While thinking about the second of the above, I wrote to Natalia Maslova to ask if she had a list of groups with this property. She was able to work it out, and we hope to make all this available shortly.

But in the meantime we turned our attention to another problem about the GK graph. We were able to show the following. There is a function F with the property that, given a finite graph Γ, if the number of groups with GK graph isomorphic to Γ is greater than F(n), where n is the number of vertices, then it is infinite. Moreover, F is bounded by a polynomial (of degree 7 in our proof, though no doubt some improvements could be made). The paper has just gone on the arXiv.

A chance remark from Natalia in this connection led me in a completely different direction, which I have been working out with Bojan Kuzma. We have defined a new graph which lies between the enhanced power graph and the commuting graph. We call it the deep commuting graph. The definition looks a bit abstruse. It depends on the notion of a Schur cover of G, a group H with a subgroup Z such that H/Z is isomorphic to G, and Z is contained in both the centre and the derived group of H; moreover, H should be as large as possible subject to this. Now we say that x and y are joined in the new graph if and only if their inverse images in H commute. (Since Z is central in H, this condition does not depend on the choice of coset representatives of Z.)

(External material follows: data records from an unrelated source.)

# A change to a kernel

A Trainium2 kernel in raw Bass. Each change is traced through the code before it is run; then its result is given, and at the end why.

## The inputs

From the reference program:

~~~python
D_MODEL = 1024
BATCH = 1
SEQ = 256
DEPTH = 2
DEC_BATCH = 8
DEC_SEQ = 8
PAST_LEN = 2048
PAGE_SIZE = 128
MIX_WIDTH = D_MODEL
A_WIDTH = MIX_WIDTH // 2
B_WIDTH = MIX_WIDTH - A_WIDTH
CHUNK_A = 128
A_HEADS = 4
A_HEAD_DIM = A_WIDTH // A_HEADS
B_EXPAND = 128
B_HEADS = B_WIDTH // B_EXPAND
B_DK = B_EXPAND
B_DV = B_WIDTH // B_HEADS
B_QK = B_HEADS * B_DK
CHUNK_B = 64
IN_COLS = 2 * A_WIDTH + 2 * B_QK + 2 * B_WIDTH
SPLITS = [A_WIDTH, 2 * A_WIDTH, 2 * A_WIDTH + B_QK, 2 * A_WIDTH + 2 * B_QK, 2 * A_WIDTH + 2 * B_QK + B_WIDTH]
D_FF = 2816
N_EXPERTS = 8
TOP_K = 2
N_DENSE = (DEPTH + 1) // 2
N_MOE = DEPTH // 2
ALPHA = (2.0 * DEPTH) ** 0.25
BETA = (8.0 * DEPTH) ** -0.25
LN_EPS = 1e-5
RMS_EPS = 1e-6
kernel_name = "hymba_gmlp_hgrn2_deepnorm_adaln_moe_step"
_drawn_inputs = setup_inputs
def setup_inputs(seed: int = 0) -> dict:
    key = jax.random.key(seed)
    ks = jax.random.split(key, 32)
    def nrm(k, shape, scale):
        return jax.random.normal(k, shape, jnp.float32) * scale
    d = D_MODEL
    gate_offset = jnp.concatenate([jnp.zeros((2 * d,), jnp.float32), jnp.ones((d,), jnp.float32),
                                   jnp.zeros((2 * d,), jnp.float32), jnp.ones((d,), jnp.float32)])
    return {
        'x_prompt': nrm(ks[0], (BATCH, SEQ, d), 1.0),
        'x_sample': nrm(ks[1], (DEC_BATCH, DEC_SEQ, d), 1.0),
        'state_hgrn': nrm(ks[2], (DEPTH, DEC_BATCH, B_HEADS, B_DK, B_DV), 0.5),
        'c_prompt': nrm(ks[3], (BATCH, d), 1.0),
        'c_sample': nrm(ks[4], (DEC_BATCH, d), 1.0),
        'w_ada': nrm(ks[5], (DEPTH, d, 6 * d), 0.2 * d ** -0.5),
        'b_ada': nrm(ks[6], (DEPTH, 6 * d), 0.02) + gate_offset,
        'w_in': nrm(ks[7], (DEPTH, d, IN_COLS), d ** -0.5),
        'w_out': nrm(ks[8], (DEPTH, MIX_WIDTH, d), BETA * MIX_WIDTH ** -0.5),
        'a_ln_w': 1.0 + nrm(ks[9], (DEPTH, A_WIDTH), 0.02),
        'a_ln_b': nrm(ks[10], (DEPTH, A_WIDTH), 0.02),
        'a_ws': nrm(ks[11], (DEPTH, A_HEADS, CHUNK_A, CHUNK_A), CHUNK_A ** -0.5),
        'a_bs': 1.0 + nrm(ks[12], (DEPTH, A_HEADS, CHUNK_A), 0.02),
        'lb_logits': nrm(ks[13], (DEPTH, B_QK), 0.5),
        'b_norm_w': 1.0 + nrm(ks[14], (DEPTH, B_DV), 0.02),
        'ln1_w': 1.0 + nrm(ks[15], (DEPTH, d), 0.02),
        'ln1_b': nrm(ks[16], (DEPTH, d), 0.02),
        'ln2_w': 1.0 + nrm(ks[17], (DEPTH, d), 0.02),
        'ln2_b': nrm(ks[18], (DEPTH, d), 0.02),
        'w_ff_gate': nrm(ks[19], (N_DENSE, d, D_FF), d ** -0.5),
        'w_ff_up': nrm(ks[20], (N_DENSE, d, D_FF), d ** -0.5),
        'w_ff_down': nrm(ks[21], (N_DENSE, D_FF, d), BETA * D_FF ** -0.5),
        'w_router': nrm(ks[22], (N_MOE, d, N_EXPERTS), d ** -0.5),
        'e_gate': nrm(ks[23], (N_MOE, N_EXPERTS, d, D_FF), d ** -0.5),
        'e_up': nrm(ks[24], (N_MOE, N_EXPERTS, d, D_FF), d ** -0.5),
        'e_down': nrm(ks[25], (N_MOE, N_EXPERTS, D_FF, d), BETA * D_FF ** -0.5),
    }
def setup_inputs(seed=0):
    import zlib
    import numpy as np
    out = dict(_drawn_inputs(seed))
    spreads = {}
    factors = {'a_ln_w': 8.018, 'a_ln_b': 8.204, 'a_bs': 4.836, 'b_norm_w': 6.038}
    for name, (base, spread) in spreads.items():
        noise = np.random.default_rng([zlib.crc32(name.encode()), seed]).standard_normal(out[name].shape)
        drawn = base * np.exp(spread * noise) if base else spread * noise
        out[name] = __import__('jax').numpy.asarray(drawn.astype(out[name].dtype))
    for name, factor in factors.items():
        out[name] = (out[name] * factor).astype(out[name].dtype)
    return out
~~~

A given group can have several different Schur covers, but they cannot be too different; the subgroups Z are all isomorphic (this is the Schur multiplier of G); and the graphs defined on G by the above procedure are all isomorphic. However, a frustrating open problem remains. We do not know whether the graphs on G defined by different Schur covers are all equal (that is, have the same edge sets), even though they must be isomorphic, and must lie between the enhanced power graph and the commuting graph.

We also have necessary and sufficient conditions for our new graph to be equal to either the enhanced power graph or the commuting graph. Equality in the latter case holds if and only if the Schur multiplier is equal to the Bogomolov multiplier: this is a lesser-known group-theoretic construction which arose first in studying rationality questions in invariant theory. A paper should be on the arXiv shortly.

And finally for this post, St Andrews PhD student Saul Freedman (of whom I am second supervisor) has been looking further up the hierarchy. If G is non-abelian or not 2-generated, the commuting graph is a spanning subgraph of the non-generating graph, in which x and y are joined if together they do not generate the whole group. The edge set of this graph is the union of complete graphs on the maximal subgroups of G. Saul has been looking at the difference between this and the commuting graph, which we call by the less than snappy (but descriptive) title non-commuting non-generating graph – x and y are joined if they don’t commute but don’t generate the group. He has very strong results on various properties of this graph, especially its connectedness (apart from the identity); the answer for nilpotent groups is particularly complete and a paper is on the arXiv.

In addition, Saul used rather similar techniques to study the intersection graph of a group G, whose vertices are the non-trivial proper subgroups of G, two subgroups joined if they have non-trivial intersection. It was known to be connected, but for simple groups the best upper bound for the diameter was 28. Saul has reduced this to the best possible value, namely 5.

The value 5 is realised by the Baby Monster and by some unitary groups. The diameter of the intersection graph of a simple unitary group is 3, 4 or 5, and all values occur; we do not currently know which groups have which diameters.